▶ _Work to complete_: Nothing in the entries may be altered; copy them in full.

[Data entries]

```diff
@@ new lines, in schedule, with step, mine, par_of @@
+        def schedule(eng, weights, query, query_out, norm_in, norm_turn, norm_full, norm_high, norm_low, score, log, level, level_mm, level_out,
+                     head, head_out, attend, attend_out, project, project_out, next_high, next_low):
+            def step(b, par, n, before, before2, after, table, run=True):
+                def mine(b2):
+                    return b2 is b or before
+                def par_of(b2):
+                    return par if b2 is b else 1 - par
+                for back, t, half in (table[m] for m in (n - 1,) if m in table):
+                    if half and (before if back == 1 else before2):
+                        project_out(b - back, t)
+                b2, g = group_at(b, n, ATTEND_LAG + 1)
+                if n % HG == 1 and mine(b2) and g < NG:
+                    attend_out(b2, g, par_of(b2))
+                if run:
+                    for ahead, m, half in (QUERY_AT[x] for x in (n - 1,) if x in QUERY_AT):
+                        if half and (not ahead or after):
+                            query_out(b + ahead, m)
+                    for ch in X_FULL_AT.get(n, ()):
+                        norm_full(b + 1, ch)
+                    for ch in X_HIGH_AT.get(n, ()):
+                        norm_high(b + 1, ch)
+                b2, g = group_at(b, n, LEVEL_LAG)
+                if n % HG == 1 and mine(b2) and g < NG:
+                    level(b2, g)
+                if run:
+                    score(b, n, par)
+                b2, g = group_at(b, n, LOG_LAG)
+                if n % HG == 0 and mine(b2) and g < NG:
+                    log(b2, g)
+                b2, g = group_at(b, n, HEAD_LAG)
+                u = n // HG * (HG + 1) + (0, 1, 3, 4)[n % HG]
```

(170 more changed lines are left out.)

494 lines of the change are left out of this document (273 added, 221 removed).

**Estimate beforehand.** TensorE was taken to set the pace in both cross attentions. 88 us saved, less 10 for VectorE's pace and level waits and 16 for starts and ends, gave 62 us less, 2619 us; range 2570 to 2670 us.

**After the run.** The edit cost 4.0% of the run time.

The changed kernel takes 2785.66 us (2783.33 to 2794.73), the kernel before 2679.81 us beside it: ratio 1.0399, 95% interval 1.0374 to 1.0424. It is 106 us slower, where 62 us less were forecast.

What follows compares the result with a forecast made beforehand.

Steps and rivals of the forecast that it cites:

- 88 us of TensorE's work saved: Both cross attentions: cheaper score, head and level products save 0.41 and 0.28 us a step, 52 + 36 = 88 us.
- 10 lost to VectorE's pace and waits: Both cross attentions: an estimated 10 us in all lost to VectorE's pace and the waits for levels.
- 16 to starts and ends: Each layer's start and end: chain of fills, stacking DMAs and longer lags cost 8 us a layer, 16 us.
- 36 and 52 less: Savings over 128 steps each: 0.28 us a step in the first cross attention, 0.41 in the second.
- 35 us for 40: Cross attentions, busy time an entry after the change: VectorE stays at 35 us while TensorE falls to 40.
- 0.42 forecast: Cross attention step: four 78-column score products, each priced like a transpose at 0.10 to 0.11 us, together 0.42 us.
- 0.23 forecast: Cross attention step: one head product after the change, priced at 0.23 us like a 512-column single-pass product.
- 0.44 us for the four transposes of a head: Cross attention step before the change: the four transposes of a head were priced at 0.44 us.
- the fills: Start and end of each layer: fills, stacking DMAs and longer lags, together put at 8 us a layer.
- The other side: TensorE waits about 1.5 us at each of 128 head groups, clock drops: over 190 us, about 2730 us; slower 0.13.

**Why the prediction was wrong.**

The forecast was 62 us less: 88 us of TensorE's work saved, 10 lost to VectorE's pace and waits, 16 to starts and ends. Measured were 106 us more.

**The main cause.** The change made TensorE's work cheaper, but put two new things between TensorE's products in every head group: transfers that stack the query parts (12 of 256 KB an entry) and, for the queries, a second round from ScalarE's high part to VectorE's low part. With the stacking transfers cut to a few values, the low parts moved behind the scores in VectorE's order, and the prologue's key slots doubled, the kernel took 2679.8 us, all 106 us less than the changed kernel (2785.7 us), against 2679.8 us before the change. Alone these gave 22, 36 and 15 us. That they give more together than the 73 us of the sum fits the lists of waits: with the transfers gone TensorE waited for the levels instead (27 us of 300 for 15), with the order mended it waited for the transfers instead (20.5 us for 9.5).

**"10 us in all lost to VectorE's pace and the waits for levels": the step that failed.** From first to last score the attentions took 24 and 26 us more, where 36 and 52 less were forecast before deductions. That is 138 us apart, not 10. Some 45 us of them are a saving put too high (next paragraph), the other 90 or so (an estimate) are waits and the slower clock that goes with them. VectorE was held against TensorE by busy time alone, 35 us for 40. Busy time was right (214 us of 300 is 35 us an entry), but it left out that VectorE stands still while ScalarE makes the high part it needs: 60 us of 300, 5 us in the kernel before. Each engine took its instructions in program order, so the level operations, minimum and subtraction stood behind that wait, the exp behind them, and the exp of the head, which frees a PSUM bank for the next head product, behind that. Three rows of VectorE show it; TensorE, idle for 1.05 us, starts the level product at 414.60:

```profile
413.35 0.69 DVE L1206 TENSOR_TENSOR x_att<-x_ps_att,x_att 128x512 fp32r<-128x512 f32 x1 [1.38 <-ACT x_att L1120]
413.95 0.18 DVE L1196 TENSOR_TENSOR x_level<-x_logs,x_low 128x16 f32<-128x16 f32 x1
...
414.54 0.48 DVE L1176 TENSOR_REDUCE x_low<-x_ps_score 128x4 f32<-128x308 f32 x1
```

▶ _Task response_:
```diff
@@ new lines, in schedule, with step, mine, par_of @@
+        def schedule(eng, weights, query, query_out, norm_in, norm_turn, norm_full, norm_high, norm_low, score, log, level, level_mm, level_out,
+                     head, head_out, attend, attend_out, project, project_out, next_high, next_low):
+            def step(b, par, n, before, before2, after, table, run=True):
+                def mine(b2):
+                    return b2 is b or before
+                def par_of(b2):
+                    return par if b2 is b else 1 - par
+                for back, t, half in (table[m] for m in (n - 1,) if m in table):
+                    if half and (before if back == 1 else before2):
+                        project_out(b - back, t)
+                b2, g = group_at(b, n, ATTEND_LAG + 1)
+                if n % HG == 1 and mine(b2) and g < NG:
+                    attend_out(b2, g, par_of(b2))
+                if run:
+                    for ahead, m, half in (QUERY_AT[x] for x in (n - 1,) if x in QUERY_AT):
+                        if half and (not ahead or after):
+                            query_out(b + ahead, m)
+                    for ch in X_FULL_AT.get(n, ()):
+                        norm_full(b + 1, ch)
+                    for ch in X_HIGH_AT.get(n, ()):
+                        norm_high(b + 1, ch)
+                b2, g = group_at(b, n, LEVEL_LAG)
+                if n % HG == 1 and mine(b2) and g < NG:
+                    level(b2, g)
+                if run:
+                    score(b, n, par)
+                b2, g = group_at(b, n, LOG_LAG)
+                if n % HG == 0 and mine(b2) and g < NG:
+                    log(b2, g)
+                b2, g = group_at(b, n, HEAD_LAG)
+                u = n // HG * (HG + 1) + (0, 1, 3, 4)[n % HG]
```

(170 more changed lines are left out.)

494 lines of the change are left out of this document (273 added, 221 removed).

**Estimate beforehand.** TensorE was taken to set the pace in both cross attentions. 88 us saved, less 10 for VectorE's pace and level waits and 16 for starts and ends, gave 62 us less, 2619 us; range 2570 to 2670 us.

**After the run.** The edit cost 4.0% of the run time.

The changed kernel takes 2785.66 us (2783.33 to 2794.73), the kernel before 2679.81 us beside it: ratio 1.0399, 95% interval 1.0374 to 1.0424. It is 106 us slower, where 62 us less were forecast.

What follows compares the result with a forecast made beforehand.

Steps and rivals of the forecast that it cites:

- 88 us of TensorE's work saved: Both cross attentions: cheaper score, head and level products save 0.41 and 0.28 us a step, 52 + 36 = 88 us.
- 10 lost to VectorE's pace and waits: Both cross attentions: an estimated 10 us in all lost to VectorE's pace and the waits for levels.
- 16 to starts and ends: Each layer's start and end: chain of fills, stacking DMAs and longer lags cost 8 us a layer, 16 us.
- 36 and 52 less: Savings over 128 steps each: 0.28 us a step in the first cross attention, 0.41 in the second.
- 35 us for 40: Cross attentions, busy time an entry after the change: VectorE stays at 35 us while TensorE falls to 40.
- 0.42 forecast: Cross attention step: four 78-column score products, each priced like a transpose at 0.10 to 0.11 us, together 0.42 us.
- 0.23 forecast: Cross attention step: one head product after the change, priced at 0.23 us like a 512-column single-pass product.
- 0.44 us for the four transposes of a head: Cross attention step before the change: the four transposes of a head were priced at 0.44 us.
- the fills: Start and end of each layer: fills, stacking DMAs and longer lags, together put at 8 us a layer.
- The other side: TensorE waits about 1.5 us at each of 128 head groups, clock drops: over 190 us, about 2730 us; slower 0.13.

**Why the prediction was wrong.**

The forecast was 62 us less: 88 us of TensorE's work saved, 10 lost to VectorE's pace and waits, 16 to starts and ends. Measured were 106 us more.

**The main cause.** The change made TensorE's work cheaper, but put two new things between TensorE's products in every head group: transfers that stack the query parts (12 of 256 KB an entry) and, for the queries, a second round from ScalarE's high part to VectorE's low part. With the stacking transfers cut to a few values, the low parts moved behind the scores in VectorE's order, and the prologue's key slots doubled, the kernel took 2679.8 us, all 106 us less than the changed kernel (2785.7 us), against 2679.8 us before the change. Alone these gave 22, 36 and 15 us. That they give more together than the 73 us of the sum fits the lists of waits: with the transfers gone TensorE waited for the levels instead (27 us of 300 for 15), with the order mended it waited for the transfers instead (20.5 us for 9.5).

**"10 us in all lost to VectorE's pace and the waits for levels": the step that failed.** From first to last score the attentions took 24 and 26 us more, where 36 and 52 less were forecast before deductions. That is 138 us apart, not 10. Some 45 us of them are a saving put too high (next paragraph), the other 90 or so (an estimate) are waits and the slower clock that goes with them. VectorE was held against TensorE by busy time alone, 35 us for 40. Busy time was right (214 us of 300 is 35 us an entry), but it left out that VectorE stands still while ScalarE makes the high part it needs: 60 us of 300, 5 us in the kernel before. Each engine took its instructions in program order, so the level operations, minimum and subtraction stood behind that wait, the exp behind them, and the exp of the head, which frees a PSUM bank for the next head product, behind that. Three rows of VectorE show it; TensorE, idle for 1.05 us, starts the level product at 414.60:

```profile
413.35 0.69 DVE L1206 TENSOR_TENSOR x_att<-x_ps_att,x_att 128x512 fp32r<-128x512 f32 x1 [1.38 <-ACT x_att L1120]
413.95 0.18 DVE L1196 TENSOR_TENSOR x_level<-x_logs,x_low 128x16 f32<-128x16 f32 x1
...
414.54 0.48 DVE L1176 TENSOR_REDUCE x_low<-x_ps_score 128x4 f32<-128x308 f32 x1
```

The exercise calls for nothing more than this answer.